Almost rewritten. Not really taking advantage of many of the new Swift features but that can be forgiven considering this is the first bit of actual Swift code I’m writing in earnest.

Had my first run-in with the array literal syntax. I needed to create a class level property for storing MCPeerIDs, ended up having to declare it like so:

var connectedPeers: MCPeerID[] = []

It’s kind of weird declaring what the array will store when you initialize it, but I could get used to it.

21:15

Grand Central Dispatch! I was hitting my head as to how to pass a block into the dispatch_async method when I realized that I just pass in a closure.

dispatch_async(dispatch_get_main_queue(), {
    self.theirPeerIDLabel.text = peerID.displayName
    self.counterButton.enabled = true
})

Honestly, it couldn’t be any more simple. Interesting that it explicitly yelled at me to call self within the closure, I was expecting that to just error out.

21:20

So, I guess Swift native strings can’t be created from NSData. Kind of odd, using native strings everywhere and then having to write some good ol’ NSString. I think this is something that will confuse new programmers when they start.

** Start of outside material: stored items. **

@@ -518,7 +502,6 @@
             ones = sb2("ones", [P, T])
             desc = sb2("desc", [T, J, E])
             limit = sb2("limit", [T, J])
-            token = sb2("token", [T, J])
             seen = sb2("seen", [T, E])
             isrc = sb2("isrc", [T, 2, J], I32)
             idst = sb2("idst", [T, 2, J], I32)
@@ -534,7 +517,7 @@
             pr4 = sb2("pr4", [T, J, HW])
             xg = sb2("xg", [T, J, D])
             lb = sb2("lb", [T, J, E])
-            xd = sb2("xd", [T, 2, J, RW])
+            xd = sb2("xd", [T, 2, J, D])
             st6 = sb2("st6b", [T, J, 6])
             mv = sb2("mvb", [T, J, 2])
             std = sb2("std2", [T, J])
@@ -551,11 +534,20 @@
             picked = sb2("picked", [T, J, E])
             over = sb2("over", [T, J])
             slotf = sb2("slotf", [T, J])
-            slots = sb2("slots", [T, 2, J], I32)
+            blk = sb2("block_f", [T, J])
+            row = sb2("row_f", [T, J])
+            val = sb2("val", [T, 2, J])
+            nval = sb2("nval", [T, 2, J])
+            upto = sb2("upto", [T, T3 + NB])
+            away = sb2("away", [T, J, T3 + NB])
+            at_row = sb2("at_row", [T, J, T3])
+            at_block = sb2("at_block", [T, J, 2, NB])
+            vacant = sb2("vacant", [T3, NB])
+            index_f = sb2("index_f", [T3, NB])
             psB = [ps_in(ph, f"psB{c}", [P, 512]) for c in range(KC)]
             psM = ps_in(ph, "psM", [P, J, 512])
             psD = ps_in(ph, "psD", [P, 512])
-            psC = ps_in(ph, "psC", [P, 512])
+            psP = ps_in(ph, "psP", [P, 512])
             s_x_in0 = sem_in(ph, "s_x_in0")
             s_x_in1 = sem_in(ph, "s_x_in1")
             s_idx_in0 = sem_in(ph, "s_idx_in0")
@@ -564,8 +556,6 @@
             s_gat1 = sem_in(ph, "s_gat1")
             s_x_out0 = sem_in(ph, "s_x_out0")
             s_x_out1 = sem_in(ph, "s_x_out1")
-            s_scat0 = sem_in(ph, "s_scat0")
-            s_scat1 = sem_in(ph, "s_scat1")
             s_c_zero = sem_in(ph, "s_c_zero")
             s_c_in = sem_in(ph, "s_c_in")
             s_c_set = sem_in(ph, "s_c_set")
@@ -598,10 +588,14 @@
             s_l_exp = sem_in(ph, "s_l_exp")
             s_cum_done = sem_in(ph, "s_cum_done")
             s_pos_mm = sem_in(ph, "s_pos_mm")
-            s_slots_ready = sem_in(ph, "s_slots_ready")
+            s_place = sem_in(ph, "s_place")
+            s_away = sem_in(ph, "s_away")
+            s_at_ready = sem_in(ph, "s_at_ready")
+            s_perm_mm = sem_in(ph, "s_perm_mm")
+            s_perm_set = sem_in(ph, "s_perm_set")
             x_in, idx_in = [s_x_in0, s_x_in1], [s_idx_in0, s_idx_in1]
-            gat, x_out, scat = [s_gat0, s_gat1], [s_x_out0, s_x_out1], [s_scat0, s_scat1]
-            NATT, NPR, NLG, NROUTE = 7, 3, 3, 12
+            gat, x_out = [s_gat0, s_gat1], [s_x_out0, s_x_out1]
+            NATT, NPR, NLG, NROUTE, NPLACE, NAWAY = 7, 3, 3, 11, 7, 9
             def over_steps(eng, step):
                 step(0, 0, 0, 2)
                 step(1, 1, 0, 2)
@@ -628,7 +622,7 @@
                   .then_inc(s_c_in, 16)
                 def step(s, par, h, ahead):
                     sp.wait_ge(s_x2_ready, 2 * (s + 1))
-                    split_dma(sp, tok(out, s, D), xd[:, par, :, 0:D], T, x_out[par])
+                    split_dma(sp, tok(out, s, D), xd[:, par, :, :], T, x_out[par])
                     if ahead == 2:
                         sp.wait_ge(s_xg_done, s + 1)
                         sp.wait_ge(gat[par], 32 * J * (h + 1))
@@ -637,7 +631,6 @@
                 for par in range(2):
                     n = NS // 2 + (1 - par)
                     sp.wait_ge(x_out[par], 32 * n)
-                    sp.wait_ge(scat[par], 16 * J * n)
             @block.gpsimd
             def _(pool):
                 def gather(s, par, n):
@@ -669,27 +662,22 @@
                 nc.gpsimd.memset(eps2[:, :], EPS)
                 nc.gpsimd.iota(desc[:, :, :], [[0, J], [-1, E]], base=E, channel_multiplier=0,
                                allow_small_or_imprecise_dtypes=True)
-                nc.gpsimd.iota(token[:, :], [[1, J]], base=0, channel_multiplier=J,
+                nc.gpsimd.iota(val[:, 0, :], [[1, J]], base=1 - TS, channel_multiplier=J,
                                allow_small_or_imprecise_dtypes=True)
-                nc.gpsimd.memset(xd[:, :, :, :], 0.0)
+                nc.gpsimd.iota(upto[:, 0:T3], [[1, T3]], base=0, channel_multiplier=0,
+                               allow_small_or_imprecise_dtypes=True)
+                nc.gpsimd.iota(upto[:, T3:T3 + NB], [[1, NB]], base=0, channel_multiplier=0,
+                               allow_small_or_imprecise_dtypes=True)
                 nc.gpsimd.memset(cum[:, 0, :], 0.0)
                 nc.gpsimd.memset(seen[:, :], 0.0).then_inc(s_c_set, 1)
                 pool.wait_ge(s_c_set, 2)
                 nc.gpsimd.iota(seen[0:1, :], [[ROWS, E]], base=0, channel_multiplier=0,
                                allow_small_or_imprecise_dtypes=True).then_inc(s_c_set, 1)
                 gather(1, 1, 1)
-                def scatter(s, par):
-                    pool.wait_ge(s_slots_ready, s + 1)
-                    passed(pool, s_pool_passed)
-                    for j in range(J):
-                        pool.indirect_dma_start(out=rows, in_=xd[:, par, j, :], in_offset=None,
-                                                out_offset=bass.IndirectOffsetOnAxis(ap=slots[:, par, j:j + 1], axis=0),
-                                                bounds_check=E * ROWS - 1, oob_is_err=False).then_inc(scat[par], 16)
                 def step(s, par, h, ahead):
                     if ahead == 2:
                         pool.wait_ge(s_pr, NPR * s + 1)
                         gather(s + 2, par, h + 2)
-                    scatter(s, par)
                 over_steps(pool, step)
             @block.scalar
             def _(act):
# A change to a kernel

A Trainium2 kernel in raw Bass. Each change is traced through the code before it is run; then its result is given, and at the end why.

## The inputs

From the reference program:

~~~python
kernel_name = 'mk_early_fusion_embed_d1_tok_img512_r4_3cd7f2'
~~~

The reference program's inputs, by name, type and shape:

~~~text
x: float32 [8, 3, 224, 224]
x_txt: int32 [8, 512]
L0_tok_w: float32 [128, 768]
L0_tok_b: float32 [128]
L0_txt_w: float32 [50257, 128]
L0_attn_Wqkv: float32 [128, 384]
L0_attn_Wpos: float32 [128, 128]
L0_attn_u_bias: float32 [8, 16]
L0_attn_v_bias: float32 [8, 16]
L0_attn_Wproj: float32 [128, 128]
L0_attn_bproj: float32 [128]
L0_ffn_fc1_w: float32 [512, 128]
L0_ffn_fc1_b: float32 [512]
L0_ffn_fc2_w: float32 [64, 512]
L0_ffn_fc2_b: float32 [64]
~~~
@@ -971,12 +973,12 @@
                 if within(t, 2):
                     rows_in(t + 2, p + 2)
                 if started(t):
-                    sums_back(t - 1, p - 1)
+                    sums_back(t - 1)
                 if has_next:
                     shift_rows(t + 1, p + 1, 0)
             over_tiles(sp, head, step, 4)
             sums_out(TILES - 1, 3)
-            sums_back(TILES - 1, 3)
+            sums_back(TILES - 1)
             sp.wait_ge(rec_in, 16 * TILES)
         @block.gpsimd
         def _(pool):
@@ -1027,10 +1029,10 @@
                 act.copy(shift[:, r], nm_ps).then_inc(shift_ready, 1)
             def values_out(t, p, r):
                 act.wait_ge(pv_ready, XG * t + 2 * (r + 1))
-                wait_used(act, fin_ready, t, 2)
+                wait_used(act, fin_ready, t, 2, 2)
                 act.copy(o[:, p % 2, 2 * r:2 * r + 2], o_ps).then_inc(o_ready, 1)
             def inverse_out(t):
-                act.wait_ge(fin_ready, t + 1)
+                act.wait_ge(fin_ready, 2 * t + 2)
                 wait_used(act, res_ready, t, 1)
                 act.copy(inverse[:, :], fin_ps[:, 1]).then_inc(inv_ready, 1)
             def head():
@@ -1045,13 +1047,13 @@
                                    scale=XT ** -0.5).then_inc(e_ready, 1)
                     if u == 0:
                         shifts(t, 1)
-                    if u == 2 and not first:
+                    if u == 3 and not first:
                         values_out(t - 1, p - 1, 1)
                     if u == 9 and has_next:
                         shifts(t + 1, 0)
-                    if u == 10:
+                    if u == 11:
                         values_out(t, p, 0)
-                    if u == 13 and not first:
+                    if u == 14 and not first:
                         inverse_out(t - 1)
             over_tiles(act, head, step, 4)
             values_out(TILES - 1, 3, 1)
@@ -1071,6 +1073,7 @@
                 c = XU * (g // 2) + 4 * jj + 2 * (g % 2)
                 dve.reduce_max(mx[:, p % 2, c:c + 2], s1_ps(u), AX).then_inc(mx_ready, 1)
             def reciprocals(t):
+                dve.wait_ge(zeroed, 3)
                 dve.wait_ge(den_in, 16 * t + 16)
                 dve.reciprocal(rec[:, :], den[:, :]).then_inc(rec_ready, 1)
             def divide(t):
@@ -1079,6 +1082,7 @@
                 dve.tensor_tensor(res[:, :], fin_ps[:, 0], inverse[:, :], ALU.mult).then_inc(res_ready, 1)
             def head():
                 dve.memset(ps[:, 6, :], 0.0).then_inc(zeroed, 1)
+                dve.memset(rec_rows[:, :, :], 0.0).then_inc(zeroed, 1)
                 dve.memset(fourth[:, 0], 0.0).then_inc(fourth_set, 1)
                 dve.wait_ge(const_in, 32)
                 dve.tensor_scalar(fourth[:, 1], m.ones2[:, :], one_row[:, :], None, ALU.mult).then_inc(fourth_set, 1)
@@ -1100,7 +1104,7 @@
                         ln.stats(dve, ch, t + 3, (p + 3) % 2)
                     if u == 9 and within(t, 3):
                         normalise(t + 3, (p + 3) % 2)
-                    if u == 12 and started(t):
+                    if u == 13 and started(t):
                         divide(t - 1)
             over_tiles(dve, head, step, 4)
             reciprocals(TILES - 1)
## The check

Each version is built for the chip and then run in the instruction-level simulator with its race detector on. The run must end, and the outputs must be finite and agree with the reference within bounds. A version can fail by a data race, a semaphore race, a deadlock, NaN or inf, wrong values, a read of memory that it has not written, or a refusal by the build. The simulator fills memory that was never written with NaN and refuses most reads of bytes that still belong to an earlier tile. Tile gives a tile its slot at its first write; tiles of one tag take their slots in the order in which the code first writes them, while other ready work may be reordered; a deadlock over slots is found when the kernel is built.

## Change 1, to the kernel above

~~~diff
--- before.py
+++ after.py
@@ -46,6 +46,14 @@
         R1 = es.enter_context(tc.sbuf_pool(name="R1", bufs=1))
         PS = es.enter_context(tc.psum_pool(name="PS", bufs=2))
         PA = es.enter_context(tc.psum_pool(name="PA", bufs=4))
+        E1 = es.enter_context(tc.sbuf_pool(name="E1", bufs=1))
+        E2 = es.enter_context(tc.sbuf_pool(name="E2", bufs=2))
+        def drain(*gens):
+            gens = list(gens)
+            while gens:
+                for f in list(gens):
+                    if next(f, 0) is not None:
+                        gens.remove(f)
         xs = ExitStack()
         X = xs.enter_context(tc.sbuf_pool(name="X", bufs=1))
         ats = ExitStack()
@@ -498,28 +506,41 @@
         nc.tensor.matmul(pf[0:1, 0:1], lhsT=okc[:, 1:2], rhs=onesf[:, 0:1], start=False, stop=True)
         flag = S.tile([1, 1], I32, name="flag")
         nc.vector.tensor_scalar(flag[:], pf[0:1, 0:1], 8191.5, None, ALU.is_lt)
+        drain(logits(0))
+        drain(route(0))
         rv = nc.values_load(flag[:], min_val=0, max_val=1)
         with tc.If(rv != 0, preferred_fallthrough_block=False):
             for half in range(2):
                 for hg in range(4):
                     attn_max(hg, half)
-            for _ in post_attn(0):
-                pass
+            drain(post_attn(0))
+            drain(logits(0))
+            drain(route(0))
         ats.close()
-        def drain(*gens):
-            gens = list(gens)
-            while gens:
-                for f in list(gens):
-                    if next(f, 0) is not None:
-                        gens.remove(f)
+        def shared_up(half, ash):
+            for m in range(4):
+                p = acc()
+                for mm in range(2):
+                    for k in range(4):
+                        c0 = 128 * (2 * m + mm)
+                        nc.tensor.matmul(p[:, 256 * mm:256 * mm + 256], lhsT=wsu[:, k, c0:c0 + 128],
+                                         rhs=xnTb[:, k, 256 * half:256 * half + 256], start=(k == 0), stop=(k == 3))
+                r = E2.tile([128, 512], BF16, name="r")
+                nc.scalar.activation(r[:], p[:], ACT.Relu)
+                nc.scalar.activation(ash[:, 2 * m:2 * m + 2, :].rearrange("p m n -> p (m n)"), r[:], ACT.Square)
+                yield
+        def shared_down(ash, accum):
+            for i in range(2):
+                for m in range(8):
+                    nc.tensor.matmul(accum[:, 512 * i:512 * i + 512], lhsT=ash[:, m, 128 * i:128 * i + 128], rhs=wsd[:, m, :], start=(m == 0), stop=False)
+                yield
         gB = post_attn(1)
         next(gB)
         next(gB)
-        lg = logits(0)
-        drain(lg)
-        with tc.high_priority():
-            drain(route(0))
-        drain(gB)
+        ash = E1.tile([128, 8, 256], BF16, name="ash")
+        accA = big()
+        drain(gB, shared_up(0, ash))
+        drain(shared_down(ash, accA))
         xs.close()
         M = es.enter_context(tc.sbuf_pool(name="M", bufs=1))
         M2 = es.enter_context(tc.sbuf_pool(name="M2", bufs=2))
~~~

let message = NSString(data: data, encoding: NSUTF8StringEncoding)

21:25

Must be getting the hang of this, just converted a string to NSData in one line:

let data = "\(buttonCounter) times".dataUsingEncoding(NSUTF8StringEncoding, allowLossyConversion: false)

21:30

Started debugging and immediately started getting EXC_BAD_ACCESS errors on the MCSessionDelegate methods. Ugh. Done for the night.

June 10, 2014

9:40

Decided to look at my testing strategy. I was using an instance of the app in the simulator and an instance of my old Objective-C app. Instead, this morning I changed the deployment target to iOS 7 and ran it on my two testing devices. Lo and behold, it started working. The last thing I did was I rewrote all of the NSLog statements as println statements. I think that was the last bit of objective-c habits I need to purge.